Only Child does stay vacations

Sailboats at Toronto Harbourfront Centre on Lake Ontario

Sailboats at Toronto Harbourfront Centre on Lake Ontario

When I was a child, my mom and I used to travel around Toronto by public transit (TTC) – buses, streetcars, and then the subway when the first line was opened. Some TTC galavanting was for shopping but Mom picked good and interesting areas, such as the Danforth, which had the big “dime stores” as they were called. You know Kresge’s, The Met and Woolworth’s. Yes, that’s dating me, but it was an adventure to go into all three stores before Easter to get that Easter hat. And stopping at the restaurant counters at The Met for a hot dog and ice cream was a treat. We also stopped in butcher shops and greengrocers. Sadly, the “dime stores” are all gone although Woolworth’s upgrade Wal-Mart is still around, in malls. And “dime stores” would never fly in these expensive times. Instead we have the Dollarama and Dollar Tree chains – which I actually like. They are the 21st. century’s Kresge’s and Met.

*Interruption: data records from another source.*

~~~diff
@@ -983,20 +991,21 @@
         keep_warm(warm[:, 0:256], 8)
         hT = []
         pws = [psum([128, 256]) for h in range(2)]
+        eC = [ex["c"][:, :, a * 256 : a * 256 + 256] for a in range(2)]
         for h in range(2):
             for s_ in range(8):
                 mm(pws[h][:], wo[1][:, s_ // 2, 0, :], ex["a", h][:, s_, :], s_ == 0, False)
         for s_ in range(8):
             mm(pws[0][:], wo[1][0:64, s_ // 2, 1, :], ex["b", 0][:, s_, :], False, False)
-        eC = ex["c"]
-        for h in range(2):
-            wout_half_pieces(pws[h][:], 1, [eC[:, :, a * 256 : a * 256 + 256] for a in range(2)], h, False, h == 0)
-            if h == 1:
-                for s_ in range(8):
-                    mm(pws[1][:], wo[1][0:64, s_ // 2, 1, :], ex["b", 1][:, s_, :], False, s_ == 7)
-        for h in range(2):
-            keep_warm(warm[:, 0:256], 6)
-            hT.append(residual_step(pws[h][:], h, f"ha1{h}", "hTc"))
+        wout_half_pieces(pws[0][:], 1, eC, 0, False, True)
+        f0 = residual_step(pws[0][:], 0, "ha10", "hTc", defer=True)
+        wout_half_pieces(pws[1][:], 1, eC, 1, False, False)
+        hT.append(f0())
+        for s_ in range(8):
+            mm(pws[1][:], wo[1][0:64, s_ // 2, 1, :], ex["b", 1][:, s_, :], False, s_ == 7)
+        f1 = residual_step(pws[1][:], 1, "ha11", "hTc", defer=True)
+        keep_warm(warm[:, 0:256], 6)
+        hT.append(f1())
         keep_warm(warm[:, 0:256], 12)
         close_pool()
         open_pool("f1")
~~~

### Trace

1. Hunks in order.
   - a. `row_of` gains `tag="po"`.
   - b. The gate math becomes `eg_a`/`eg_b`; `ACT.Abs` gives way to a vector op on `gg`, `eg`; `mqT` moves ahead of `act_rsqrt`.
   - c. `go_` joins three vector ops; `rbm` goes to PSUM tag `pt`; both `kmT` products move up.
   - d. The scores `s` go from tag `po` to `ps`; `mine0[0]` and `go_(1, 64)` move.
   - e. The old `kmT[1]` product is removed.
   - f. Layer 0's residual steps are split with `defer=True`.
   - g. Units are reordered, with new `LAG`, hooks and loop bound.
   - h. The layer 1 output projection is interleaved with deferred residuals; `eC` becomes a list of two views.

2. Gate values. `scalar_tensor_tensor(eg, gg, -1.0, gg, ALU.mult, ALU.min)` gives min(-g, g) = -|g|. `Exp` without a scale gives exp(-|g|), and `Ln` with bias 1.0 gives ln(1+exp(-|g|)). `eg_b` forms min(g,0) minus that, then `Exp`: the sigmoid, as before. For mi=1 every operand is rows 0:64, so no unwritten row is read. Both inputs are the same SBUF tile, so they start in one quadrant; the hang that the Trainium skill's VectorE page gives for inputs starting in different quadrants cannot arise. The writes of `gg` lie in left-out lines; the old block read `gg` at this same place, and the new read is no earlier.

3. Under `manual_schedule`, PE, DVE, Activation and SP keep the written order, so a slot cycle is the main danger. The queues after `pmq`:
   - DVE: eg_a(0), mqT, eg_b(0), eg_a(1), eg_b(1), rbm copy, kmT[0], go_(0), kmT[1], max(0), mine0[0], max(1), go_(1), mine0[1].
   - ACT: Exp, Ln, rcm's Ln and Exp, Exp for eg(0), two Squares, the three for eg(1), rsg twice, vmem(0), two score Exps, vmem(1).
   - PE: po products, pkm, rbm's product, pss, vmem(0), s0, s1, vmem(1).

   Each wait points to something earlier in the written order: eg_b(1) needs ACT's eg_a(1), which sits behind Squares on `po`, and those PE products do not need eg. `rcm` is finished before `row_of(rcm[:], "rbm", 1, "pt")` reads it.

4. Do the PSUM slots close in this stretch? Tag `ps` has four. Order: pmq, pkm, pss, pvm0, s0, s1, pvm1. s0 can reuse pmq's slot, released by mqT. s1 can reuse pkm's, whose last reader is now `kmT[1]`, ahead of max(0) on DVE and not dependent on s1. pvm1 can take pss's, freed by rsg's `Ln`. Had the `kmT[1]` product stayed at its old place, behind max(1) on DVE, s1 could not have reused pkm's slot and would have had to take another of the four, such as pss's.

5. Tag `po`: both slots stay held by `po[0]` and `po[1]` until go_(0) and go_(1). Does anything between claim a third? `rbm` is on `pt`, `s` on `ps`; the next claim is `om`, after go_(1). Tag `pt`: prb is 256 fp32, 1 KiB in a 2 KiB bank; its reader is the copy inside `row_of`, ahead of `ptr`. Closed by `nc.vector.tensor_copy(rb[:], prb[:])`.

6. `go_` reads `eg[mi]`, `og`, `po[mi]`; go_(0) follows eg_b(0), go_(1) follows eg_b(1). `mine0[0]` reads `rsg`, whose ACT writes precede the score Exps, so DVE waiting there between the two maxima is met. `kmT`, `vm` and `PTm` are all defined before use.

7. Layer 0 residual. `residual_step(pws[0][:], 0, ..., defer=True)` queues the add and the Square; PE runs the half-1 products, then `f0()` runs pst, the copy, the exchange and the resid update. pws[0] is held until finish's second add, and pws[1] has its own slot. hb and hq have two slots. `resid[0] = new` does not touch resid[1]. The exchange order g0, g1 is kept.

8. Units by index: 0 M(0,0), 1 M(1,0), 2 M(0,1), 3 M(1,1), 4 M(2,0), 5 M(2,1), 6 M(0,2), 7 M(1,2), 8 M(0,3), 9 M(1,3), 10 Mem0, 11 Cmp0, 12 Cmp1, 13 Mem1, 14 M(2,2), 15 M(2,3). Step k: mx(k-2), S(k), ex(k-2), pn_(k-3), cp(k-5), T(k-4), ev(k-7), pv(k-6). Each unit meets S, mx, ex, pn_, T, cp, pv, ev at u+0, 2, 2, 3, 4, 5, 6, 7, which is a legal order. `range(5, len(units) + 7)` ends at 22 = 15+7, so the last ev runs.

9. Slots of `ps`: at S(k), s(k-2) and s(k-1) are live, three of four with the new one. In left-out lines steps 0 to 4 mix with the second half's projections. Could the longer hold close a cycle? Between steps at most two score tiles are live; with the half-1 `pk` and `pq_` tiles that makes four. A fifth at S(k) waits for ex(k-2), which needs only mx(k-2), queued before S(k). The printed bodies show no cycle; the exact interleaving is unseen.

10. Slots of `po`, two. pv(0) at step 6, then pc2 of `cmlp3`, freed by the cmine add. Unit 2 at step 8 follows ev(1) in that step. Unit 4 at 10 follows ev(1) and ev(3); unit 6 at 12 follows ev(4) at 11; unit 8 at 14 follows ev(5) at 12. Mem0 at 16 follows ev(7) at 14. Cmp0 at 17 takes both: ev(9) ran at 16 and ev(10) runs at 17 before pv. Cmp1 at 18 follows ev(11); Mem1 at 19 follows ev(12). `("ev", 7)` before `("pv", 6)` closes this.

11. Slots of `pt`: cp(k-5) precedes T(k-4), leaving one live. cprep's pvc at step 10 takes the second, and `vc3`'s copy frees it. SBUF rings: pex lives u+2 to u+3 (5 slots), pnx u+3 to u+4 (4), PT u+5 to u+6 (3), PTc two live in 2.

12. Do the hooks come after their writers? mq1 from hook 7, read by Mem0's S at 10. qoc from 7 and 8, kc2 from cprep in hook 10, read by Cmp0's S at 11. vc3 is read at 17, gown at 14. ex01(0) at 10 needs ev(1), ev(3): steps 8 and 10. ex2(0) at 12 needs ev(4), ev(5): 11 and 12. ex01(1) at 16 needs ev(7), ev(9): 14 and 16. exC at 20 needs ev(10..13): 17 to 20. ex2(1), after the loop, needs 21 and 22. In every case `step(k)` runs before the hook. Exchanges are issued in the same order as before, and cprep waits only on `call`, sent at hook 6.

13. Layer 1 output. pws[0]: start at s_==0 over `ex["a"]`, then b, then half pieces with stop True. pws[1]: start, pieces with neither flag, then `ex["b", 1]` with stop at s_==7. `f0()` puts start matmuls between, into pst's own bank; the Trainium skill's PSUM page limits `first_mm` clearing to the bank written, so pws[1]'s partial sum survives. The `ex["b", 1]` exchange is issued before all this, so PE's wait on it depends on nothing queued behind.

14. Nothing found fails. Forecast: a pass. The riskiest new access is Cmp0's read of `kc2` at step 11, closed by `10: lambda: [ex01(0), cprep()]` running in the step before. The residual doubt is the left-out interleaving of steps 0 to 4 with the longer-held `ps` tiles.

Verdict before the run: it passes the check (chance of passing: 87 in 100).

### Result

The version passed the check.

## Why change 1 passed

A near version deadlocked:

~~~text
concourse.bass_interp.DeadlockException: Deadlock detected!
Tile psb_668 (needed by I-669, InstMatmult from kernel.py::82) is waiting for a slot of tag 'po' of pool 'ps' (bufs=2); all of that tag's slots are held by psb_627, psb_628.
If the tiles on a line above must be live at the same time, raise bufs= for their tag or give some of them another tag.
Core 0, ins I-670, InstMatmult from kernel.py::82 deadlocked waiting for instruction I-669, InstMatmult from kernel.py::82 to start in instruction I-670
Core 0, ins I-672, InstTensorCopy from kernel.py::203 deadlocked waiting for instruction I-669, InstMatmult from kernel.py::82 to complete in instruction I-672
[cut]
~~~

Mom also took me to places like the Canadian National Exhibition (CNE) and to visit family and friends.

So, recalling all the above, and for the sake of my almost empty wallet, I’ve decided I’m doing a lot of visiting local touristy sites in Toronto, the free ones. Sure, I still hope to do my annual visit to my cousins in southwestern Ontario, but there is still the rest of the summer.

Besides my once or twice a week trip down to the Danforth for groceries, I also head for some of the events there, such as Taste of the Danforth – a celebration of food (yes, I’m a foodie), not just Greek in this Greek area of Toronto, but Italian and Asian. The nearby park, Withrow Park has several weekly evening events such as a Farmer’s Market and Shakespeare in the Park.

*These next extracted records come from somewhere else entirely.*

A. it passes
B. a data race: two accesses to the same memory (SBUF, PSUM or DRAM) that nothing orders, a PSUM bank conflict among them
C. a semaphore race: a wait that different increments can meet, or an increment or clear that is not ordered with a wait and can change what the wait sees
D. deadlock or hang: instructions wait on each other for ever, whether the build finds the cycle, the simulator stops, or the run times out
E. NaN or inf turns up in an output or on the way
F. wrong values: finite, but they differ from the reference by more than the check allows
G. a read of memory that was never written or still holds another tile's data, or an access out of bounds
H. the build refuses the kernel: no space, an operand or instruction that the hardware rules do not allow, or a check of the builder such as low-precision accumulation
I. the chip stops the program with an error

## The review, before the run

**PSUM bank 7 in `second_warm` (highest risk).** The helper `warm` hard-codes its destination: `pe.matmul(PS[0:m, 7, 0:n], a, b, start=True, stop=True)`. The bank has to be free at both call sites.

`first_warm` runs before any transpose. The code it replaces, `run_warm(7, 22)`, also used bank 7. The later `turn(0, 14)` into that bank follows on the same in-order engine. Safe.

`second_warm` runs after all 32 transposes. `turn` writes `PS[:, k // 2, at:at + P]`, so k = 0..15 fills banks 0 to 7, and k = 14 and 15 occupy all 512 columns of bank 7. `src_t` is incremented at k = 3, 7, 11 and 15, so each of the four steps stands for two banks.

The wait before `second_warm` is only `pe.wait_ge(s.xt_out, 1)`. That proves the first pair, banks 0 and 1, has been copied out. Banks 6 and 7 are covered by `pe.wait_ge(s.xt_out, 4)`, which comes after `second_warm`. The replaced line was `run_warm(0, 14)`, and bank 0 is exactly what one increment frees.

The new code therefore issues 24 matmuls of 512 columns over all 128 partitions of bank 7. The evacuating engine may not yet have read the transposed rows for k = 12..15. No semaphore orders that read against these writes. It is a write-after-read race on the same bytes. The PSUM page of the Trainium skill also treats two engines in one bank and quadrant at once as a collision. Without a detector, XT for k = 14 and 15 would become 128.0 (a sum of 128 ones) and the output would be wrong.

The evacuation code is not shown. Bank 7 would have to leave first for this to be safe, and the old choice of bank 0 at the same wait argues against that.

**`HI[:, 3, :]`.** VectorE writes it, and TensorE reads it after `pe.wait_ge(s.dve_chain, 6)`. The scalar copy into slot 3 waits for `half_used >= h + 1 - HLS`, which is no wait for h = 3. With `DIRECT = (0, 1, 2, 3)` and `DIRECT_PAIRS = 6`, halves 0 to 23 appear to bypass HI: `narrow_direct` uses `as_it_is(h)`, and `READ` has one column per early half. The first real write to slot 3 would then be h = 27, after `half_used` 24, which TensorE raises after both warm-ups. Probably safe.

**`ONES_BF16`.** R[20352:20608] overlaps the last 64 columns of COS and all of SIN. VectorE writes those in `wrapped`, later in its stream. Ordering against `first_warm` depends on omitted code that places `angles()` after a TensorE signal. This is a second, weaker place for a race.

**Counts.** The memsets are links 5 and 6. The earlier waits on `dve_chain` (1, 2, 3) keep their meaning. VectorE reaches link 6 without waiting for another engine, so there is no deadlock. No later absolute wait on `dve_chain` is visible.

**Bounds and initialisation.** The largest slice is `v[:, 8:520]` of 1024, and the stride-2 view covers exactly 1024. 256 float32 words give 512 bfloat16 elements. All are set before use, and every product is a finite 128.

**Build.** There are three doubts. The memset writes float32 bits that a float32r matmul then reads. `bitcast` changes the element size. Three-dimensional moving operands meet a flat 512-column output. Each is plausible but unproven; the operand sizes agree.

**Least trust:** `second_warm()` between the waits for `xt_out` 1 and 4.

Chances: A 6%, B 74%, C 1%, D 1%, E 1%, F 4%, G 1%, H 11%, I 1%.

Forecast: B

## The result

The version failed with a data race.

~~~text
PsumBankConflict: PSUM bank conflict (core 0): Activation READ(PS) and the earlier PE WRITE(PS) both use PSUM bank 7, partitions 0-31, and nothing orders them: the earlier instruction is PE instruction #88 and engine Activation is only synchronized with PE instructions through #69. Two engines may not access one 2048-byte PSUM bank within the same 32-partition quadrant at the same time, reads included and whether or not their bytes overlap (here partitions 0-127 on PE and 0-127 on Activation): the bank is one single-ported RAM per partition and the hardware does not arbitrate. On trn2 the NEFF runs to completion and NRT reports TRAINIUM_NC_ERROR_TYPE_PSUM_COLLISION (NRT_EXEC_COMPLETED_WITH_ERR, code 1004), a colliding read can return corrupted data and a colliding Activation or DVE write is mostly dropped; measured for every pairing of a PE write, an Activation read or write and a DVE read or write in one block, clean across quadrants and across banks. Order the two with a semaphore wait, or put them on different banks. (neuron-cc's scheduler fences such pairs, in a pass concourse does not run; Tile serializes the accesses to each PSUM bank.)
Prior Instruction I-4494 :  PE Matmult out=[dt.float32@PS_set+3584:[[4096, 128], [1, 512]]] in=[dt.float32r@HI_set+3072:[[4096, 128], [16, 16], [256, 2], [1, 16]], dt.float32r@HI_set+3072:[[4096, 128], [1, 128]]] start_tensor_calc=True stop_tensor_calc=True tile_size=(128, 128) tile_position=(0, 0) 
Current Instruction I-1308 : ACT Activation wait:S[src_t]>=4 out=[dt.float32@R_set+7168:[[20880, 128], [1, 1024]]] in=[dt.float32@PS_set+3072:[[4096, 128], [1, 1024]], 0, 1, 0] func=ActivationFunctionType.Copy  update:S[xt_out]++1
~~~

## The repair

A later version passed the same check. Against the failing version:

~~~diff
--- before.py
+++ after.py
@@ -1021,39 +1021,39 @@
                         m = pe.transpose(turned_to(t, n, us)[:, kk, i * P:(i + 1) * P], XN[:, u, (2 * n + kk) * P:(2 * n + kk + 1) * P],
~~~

On Sunday I headed down to Toronto Harbourfront Centre on the shores of Lake Ontario. Since the street has been made more pedestrian, cyclist and streetcar friendly, it is easier to get around and also looks better. The Car doesn’t rule here anymore as cars are confined to two lanes. In fact all the traffic – pedestrian, cyclist, streetcars and cars – have their own lanes. There is also art in two buildings, although the outdoor art seems to be missing this year, a boardwalk to walk along the lake, lots of boats and ships – some you can book rides on. If and when I can afford it I’d like to take a two-hour tour on the Tall Ships.

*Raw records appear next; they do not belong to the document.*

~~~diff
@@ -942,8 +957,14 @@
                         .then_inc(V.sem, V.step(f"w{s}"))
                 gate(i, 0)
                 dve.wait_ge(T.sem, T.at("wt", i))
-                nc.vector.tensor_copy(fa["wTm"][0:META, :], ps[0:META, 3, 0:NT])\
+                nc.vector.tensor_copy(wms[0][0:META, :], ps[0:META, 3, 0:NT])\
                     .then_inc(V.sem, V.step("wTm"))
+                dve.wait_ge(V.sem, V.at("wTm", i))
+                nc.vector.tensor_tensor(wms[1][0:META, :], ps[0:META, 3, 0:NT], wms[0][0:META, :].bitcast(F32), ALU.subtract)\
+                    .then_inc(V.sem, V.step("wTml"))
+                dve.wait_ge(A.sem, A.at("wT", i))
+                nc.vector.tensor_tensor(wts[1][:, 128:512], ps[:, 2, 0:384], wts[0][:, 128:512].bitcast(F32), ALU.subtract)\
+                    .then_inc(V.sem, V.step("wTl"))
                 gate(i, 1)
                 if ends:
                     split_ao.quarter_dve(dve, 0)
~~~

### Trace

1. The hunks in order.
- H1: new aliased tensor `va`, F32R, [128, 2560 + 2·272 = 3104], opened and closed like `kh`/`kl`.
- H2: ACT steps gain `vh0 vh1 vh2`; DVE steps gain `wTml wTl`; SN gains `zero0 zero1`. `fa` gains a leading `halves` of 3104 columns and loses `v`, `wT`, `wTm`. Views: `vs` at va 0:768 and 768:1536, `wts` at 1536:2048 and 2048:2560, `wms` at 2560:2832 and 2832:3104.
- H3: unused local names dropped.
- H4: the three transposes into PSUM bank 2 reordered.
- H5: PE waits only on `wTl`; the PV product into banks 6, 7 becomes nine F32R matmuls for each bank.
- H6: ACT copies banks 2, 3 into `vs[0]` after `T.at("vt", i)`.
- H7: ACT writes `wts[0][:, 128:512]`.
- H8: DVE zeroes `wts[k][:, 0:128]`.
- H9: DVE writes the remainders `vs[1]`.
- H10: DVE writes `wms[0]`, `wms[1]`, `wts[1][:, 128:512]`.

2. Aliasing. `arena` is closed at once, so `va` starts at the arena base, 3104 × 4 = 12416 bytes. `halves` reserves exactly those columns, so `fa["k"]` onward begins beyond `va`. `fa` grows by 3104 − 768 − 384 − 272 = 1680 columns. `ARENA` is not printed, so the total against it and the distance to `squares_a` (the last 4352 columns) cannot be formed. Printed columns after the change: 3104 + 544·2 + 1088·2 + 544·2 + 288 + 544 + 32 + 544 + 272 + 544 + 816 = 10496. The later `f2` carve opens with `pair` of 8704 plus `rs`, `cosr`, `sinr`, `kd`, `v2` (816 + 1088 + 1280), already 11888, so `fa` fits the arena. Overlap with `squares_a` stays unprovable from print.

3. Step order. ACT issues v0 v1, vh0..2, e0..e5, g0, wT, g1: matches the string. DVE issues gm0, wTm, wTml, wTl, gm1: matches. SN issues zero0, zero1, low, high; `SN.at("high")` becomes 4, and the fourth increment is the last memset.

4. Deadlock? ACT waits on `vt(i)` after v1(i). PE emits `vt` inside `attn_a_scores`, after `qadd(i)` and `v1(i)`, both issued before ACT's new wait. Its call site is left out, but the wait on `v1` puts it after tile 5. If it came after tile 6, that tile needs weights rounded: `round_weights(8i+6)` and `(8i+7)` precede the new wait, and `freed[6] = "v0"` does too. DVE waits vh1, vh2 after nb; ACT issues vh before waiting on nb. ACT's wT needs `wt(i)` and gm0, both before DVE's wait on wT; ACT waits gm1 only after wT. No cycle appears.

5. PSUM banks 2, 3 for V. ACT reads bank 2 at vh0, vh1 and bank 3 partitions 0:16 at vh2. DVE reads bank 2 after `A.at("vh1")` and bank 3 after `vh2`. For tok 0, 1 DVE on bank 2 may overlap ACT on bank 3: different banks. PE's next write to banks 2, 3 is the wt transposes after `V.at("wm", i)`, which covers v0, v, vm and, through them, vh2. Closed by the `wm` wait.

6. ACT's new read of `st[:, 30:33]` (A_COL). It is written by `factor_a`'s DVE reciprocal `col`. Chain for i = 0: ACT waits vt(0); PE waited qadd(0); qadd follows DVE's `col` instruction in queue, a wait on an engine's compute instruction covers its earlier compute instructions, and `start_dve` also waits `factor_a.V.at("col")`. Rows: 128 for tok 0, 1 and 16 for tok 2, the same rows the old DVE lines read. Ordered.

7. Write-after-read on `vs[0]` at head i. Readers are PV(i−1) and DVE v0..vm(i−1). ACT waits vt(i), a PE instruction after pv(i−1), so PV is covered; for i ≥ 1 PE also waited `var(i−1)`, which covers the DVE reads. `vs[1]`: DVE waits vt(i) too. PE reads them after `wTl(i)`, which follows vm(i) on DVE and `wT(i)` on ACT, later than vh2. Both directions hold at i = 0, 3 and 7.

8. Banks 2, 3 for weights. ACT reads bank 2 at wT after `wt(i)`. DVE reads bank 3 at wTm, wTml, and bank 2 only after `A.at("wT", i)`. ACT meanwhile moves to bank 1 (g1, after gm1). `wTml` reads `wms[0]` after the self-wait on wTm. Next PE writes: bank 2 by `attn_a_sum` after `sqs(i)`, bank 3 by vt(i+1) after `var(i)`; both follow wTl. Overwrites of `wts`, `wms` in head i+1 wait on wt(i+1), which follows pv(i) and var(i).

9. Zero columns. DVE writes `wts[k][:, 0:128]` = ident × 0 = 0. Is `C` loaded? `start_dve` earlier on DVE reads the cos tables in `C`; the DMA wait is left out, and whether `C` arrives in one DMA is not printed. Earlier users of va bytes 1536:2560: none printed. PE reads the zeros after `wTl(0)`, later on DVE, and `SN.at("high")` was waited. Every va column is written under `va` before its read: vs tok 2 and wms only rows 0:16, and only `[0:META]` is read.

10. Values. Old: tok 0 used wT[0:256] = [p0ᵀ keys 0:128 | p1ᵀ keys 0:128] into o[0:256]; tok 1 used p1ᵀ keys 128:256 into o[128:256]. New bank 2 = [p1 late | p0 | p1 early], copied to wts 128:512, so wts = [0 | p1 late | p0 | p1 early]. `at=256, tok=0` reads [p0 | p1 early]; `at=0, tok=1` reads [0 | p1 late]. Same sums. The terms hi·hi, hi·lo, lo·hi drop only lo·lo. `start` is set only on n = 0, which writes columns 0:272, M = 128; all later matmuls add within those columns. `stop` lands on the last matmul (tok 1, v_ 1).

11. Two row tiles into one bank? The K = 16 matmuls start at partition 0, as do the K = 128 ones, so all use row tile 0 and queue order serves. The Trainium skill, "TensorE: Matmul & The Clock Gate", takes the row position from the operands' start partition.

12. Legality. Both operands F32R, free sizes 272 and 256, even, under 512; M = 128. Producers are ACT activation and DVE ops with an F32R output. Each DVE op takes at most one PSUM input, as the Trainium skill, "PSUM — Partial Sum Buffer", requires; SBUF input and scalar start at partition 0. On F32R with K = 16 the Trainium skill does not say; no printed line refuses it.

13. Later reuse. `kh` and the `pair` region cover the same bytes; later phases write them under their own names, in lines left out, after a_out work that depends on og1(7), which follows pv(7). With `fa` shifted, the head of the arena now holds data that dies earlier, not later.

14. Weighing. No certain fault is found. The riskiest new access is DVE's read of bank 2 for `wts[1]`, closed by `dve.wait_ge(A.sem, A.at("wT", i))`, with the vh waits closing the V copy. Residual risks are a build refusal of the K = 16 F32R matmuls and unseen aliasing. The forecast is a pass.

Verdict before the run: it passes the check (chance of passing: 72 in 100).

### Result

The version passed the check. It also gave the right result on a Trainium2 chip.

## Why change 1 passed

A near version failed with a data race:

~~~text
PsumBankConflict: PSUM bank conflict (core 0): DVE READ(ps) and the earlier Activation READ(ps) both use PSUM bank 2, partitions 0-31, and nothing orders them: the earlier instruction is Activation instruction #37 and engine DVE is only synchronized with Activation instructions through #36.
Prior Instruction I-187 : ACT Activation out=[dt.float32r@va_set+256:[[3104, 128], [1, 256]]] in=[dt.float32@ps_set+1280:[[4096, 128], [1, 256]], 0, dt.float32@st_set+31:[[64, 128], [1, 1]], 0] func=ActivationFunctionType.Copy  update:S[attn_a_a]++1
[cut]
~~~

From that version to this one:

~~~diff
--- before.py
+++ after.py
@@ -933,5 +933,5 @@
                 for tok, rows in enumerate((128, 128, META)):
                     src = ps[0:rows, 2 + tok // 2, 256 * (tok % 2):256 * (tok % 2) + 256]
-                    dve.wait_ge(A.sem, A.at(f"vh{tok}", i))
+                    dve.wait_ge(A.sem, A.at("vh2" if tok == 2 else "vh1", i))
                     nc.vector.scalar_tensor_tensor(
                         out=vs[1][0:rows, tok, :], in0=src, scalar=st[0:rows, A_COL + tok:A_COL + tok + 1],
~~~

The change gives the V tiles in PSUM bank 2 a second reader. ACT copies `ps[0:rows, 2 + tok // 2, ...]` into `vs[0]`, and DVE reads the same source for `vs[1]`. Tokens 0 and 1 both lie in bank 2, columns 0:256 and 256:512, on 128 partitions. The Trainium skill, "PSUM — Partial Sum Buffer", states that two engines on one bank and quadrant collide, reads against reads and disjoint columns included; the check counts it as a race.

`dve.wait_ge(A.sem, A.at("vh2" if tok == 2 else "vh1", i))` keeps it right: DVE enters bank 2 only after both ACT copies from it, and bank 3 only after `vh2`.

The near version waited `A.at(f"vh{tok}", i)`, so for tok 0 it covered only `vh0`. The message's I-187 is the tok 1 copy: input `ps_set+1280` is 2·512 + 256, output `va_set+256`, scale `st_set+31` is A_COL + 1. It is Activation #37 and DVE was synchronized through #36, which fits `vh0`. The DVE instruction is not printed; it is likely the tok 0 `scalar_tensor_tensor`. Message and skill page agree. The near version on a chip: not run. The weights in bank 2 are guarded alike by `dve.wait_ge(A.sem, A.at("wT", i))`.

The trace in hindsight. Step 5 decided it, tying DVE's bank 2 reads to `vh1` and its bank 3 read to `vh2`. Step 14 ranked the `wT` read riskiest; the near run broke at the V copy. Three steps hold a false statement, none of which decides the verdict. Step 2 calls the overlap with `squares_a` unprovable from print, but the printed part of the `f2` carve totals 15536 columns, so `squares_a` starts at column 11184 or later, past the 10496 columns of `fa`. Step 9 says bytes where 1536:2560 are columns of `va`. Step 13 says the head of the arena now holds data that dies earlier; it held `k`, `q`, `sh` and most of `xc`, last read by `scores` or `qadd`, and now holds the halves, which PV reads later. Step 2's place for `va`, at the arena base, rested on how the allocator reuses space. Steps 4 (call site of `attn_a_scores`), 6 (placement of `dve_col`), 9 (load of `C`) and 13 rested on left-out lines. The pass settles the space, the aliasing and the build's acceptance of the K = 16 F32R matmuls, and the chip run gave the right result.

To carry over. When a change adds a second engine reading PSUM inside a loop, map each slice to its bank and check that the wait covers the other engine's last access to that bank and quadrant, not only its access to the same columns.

Each summer and early fall weekend, Harbourfront has a theme and the foods and music are tied into that. Last weekend it was Latin music. And there are craft booths, two stages, grass (the fake type, which might be a blessing in this summer’s drought-ridden Toronto), and some restaurants. One building which used to have two or three restaurants and several small shops is now down to one restaurant – a pub and grill – and the Sobey’s grocery market (now expanded) on the main floor. It looks like the rest is being renovated but gone is my favourite – Tilly’s – you know the company known for travel clothes, especially the Tilly hat. The beaches are clean of mess and overcrowding. And it is fun to sit on a bench along the boardwalk and people watch.

But  my favourite part of Harbourfront is the Toronto Music Garden. Every other Sunday at 4 p.m. and one evening a week, classical music is presented by various musicians from all over. It is relaxing to sit on the grass steps (real grass here) or benches and listen and watch. And just walking through the other parts of the garden and looking at the flowers is amazing. I spent a lot of time trying to take photos of bees landing on the echinaccea.

Perhaps the highlight of this afternoon was helping a family from Cincinnati find what they were looking for. I was walking from Union Station (where I exited the subway and I prefer to walk from there than take the streetcar – the lineups are too long) to Harbourfront and waiting for the light to change when I heard a woman from behind call out something about needing direction “Any locals?”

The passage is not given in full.